ACTIVITY: Report every line in the records below that holds the word "made".
# # # # # # #
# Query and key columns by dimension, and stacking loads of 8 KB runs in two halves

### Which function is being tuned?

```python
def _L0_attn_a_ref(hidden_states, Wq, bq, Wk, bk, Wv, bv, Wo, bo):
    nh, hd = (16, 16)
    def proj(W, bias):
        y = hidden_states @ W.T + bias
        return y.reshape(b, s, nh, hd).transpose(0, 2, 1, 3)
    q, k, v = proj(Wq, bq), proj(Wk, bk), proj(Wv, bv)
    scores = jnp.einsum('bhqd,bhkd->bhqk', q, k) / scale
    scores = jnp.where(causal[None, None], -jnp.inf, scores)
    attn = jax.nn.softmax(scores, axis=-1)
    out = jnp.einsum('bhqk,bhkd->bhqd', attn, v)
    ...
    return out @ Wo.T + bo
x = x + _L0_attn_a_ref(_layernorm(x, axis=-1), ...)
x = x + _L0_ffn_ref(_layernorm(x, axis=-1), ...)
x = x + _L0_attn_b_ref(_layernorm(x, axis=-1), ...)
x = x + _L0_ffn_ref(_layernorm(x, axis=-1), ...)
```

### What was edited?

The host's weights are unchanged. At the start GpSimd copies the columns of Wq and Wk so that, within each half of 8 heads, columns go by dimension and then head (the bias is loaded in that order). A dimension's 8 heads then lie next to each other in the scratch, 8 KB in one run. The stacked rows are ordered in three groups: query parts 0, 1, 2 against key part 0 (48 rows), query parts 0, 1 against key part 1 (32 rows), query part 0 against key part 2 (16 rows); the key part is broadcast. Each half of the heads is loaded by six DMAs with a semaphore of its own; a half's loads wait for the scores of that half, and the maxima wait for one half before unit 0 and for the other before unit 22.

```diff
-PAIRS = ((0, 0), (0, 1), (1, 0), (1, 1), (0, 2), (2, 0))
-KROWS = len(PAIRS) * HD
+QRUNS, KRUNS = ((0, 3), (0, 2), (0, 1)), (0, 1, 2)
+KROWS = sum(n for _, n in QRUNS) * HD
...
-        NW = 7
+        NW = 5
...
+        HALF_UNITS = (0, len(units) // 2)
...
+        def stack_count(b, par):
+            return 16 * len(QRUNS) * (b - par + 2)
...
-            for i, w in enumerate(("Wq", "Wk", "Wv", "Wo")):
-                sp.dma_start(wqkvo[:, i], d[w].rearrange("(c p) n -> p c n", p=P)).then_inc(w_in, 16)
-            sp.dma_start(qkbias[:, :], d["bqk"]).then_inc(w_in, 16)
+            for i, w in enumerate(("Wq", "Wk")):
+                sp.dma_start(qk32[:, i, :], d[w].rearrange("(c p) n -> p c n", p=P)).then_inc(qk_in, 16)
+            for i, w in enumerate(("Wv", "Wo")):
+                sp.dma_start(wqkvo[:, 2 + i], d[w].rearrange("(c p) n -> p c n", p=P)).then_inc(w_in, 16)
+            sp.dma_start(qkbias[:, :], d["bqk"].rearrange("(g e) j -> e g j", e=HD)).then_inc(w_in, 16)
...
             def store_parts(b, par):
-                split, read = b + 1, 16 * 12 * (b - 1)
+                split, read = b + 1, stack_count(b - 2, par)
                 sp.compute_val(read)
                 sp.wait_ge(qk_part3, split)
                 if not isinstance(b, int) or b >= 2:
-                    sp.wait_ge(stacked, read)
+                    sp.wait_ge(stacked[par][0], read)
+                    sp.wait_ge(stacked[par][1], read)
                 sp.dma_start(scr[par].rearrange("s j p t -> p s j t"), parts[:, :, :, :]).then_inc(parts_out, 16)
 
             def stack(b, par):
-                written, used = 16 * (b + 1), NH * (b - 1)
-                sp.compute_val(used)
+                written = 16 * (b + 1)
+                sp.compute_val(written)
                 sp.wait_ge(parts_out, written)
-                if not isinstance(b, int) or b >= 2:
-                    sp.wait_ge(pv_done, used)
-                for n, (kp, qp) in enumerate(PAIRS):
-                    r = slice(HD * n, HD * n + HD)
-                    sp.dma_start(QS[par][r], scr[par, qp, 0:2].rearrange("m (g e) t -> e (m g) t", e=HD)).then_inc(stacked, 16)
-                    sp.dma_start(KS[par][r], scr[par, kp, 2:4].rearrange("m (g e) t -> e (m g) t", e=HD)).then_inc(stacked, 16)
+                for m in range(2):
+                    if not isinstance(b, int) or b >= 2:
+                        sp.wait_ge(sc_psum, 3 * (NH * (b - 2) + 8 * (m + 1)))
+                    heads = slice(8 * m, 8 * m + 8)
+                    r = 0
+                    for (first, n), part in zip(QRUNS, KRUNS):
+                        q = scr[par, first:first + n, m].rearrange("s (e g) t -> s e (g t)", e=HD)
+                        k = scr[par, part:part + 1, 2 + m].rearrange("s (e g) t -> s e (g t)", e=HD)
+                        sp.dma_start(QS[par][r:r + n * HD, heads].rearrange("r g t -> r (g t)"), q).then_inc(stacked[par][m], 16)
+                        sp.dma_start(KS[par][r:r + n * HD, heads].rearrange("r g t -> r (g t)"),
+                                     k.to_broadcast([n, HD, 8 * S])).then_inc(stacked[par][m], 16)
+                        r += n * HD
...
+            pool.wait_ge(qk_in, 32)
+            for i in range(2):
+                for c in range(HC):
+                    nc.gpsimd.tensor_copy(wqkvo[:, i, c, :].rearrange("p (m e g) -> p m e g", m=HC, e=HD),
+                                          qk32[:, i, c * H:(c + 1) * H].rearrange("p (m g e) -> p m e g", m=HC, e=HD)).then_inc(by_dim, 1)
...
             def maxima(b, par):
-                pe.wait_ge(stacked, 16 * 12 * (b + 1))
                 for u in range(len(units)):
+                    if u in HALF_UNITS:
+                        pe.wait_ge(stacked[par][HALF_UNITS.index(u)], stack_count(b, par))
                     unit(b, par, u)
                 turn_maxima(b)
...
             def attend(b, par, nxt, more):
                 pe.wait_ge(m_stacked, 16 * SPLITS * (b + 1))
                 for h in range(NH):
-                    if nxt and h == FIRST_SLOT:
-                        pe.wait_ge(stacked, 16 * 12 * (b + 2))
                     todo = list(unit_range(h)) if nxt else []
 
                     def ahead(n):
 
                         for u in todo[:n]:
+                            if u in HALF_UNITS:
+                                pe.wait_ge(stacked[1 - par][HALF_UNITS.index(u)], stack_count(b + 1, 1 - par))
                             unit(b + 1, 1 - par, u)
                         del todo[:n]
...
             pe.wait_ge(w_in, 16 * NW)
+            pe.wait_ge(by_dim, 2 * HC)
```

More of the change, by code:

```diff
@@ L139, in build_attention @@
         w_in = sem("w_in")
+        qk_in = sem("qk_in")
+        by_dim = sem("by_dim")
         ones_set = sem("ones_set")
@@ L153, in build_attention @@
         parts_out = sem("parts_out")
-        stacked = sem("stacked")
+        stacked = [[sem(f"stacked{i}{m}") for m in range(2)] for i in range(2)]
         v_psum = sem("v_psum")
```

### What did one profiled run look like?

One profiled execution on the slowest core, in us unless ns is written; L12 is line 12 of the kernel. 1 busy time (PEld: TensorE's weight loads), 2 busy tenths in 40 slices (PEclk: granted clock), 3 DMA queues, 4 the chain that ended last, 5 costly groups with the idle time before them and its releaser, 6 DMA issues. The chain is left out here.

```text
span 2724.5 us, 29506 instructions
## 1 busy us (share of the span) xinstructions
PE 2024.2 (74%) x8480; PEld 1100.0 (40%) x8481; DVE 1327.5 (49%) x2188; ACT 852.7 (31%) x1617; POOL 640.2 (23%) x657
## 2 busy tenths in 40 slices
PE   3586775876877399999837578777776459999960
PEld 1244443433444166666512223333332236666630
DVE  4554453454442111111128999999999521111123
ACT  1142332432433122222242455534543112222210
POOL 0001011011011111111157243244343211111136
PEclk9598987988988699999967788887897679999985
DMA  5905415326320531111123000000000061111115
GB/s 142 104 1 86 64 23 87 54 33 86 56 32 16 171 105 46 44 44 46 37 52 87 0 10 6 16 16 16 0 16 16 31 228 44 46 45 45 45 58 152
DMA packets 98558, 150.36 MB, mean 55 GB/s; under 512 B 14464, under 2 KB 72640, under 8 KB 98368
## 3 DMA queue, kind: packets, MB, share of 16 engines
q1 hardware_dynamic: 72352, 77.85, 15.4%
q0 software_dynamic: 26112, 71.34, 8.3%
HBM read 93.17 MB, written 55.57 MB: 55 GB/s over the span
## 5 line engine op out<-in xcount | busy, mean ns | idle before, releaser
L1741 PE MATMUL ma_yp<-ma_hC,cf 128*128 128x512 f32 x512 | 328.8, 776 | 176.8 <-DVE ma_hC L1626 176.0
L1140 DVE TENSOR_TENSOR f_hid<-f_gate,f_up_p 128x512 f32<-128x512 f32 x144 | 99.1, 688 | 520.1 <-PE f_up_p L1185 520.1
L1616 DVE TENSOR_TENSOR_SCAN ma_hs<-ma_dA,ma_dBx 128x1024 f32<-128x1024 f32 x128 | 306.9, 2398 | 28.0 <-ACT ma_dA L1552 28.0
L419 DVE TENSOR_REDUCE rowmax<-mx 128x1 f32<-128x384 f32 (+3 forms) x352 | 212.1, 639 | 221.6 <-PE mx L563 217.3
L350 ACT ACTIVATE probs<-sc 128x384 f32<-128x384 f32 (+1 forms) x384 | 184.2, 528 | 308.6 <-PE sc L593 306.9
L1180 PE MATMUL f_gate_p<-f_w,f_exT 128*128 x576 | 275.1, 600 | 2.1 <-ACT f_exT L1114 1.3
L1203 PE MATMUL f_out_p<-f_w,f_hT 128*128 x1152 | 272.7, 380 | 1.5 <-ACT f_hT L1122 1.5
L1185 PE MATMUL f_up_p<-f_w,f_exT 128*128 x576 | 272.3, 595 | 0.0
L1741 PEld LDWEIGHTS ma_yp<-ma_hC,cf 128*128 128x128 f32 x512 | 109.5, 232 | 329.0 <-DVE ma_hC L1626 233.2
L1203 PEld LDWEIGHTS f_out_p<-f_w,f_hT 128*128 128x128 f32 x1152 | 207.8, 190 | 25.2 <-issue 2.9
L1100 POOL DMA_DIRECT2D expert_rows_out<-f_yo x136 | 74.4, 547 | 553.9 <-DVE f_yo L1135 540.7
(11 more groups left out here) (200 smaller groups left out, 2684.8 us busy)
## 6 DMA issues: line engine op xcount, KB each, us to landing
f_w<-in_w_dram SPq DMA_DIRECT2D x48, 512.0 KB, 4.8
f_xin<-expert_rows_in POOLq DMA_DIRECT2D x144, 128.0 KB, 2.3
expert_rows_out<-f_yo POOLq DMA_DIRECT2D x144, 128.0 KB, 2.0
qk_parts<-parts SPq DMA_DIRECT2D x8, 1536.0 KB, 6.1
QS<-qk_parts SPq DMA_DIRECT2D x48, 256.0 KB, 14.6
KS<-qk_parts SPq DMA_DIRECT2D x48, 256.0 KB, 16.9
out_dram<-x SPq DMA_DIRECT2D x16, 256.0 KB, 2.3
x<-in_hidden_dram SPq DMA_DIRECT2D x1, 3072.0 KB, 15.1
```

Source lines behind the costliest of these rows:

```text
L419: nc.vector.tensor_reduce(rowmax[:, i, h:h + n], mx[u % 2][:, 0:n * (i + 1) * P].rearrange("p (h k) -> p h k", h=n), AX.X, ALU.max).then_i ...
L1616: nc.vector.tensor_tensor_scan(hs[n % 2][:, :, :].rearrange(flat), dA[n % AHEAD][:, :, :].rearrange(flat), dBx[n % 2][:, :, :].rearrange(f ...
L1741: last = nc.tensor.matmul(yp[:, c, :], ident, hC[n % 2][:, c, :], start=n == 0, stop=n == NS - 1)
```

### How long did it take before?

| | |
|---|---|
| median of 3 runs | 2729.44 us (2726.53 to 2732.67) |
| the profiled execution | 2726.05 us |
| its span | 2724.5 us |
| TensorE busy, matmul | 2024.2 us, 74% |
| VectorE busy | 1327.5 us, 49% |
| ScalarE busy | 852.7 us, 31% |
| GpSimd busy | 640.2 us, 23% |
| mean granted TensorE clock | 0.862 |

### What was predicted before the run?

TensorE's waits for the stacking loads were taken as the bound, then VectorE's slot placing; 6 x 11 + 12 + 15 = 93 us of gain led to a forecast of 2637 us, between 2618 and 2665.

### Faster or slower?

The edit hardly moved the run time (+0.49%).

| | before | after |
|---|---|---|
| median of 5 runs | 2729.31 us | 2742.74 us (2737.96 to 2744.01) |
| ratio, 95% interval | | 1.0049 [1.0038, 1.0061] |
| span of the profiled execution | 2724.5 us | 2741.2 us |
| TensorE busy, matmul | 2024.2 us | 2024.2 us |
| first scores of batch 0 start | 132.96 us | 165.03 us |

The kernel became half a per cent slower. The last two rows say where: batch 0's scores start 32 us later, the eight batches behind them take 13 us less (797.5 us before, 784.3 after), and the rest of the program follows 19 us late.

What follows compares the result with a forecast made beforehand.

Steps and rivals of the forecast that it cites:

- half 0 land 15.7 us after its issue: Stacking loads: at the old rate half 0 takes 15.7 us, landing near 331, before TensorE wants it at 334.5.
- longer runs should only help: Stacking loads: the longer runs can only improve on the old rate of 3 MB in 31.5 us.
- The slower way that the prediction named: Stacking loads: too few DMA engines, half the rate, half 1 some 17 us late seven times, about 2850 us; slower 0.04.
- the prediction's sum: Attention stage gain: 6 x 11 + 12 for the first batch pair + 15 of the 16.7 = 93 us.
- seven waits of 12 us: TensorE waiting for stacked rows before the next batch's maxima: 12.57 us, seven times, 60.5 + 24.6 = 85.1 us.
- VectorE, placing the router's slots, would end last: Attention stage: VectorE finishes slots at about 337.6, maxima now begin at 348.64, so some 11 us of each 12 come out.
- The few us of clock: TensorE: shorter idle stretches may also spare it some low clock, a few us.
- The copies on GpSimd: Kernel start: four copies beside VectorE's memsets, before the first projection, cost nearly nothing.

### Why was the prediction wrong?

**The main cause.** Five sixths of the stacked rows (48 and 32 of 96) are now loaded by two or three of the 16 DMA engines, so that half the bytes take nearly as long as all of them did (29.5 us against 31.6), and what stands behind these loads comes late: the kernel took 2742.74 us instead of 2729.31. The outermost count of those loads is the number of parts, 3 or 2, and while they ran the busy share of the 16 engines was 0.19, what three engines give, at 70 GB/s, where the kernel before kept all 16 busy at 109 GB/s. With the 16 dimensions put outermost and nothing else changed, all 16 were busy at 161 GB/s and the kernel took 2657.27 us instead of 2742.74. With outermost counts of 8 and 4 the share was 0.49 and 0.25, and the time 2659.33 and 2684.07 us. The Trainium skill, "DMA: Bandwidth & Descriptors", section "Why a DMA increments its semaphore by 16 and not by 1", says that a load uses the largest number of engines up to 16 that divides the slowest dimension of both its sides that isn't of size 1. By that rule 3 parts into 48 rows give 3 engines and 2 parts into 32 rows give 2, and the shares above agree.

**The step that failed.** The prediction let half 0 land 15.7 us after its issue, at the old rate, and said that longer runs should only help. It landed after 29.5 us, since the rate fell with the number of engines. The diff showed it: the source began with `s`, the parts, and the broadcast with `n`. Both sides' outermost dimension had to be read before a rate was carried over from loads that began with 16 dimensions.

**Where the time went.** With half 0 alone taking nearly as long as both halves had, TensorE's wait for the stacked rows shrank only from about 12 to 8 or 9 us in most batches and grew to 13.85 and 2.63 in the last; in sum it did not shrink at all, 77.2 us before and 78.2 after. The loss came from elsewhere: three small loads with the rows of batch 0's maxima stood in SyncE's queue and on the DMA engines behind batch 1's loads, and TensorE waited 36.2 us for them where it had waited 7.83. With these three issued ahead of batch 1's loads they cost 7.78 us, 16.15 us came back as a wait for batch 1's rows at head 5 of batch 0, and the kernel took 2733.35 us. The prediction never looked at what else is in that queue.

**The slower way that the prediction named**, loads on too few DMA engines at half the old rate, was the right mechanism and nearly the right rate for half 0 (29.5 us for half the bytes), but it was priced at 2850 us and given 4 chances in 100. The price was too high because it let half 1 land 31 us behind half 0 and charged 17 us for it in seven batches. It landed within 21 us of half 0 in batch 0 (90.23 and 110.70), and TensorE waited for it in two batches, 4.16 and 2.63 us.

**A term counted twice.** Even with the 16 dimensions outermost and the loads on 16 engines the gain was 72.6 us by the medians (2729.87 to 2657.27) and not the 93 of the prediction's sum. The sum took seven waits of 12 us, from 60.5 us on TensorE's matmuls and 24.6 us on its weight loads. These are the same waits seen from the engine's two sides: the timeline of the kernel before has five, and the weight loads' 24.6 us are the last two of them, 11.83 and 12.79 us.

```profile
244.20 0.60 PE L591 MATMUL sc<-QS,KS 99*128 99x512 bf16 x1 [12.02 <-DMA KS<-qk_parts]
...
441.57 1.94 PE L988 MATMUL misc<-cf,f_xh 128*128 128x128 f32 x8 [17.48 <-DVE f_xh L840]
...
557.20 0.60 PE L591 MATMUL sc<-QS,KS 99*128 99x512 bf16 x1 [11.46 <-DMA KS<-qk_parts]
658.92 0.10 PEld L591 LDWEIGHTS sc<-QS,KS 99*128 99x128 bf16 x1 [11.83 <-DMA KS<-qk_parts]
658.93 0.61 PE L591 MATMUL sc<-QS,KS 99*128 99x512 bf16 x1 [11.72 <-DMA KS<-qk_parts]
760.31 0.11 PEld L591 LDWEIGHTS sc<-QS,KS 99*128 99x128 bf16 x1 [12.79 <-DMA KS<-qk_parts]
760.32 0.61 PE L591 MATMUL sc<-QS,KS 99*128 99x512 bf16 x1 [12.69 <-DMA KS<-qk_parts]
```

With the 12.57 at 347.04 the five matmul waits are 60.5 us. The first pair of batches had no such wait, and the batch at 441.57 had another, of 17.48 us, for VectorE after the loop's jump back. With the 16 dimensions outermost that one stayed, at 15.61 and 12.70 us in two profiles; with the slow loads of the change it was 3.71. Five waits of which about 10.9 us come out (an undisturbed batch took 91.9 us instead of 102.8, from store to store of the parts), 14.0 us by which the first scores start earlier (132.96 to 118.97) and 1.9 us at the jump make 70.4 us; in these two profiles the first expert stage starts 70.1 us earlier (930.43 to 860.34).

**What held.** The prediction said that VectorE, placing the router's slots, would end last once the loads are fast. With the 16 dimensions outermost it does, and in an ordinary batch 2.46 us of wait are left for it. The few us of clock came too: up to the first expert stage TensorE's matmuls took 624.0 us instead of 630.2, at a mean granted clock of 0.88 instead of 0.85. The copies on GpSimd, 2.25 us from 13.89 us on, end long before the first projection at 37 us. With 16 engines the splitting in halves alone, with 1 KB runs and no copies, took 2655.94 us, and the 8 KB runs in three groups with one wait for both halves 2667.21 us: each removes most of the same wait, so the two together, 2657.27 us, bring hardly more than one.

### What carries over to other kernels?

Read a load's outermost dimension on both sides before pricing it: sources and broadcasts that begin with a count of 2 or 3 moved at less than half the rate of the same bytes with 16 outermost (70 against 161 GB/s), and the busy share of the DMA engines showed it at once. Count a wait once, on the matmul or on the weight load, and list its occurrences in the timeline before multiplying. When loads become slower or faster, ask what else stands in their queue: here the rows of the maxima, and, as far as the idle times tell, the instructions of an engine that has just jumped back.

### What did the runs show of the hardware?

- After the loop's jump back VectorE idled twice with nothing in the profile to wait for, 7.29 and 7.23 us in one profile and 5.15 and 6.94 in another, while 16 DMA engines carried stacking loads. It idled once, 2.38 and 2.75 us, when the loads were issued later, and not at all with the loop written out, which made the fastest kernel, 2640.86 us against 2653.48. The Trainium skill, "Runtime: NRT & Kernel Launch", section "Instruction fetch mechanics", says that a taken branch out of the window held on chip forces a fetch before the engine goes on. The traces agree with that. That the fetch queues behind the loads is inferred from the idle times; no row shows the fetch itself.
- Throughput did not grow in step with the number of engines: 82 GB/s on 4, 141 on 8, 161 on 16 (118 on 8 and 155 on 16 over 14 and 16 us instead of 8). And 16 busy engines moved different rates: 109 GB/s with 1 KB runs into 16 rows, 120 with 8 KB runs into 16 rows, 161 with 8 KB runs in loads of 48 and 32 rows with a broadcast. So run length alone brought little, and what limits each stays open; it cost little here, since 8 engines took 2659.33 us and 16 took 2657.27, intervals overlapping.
# # # # # # #
SOLVED PROBLEM:
What follows compares the result with a forecast made beforehand.
- After the loop's jump back VectorE idled twice with nothing in the profile to wait for, 7.29 and 7.23 us in one profile and 5.15 and 6.94 in another, while 16 DMA engines carried stacking loads. It idled once, 2.38 and 2.75 us, when the loads were issued later, and not at all with the loop written out, which made the fastest kernel, 2640.86 us against 2653.48. The Trainium skill, "Runtime: NRT & Kernel Launch", section "Instruction fetch mechanics", says that a taken branch out of the window held on chip forces a fetch before the engine goes on. The traces agree with that. That the fetch queues behind the loads is inferred from the idle times; no row shows the fetch itself.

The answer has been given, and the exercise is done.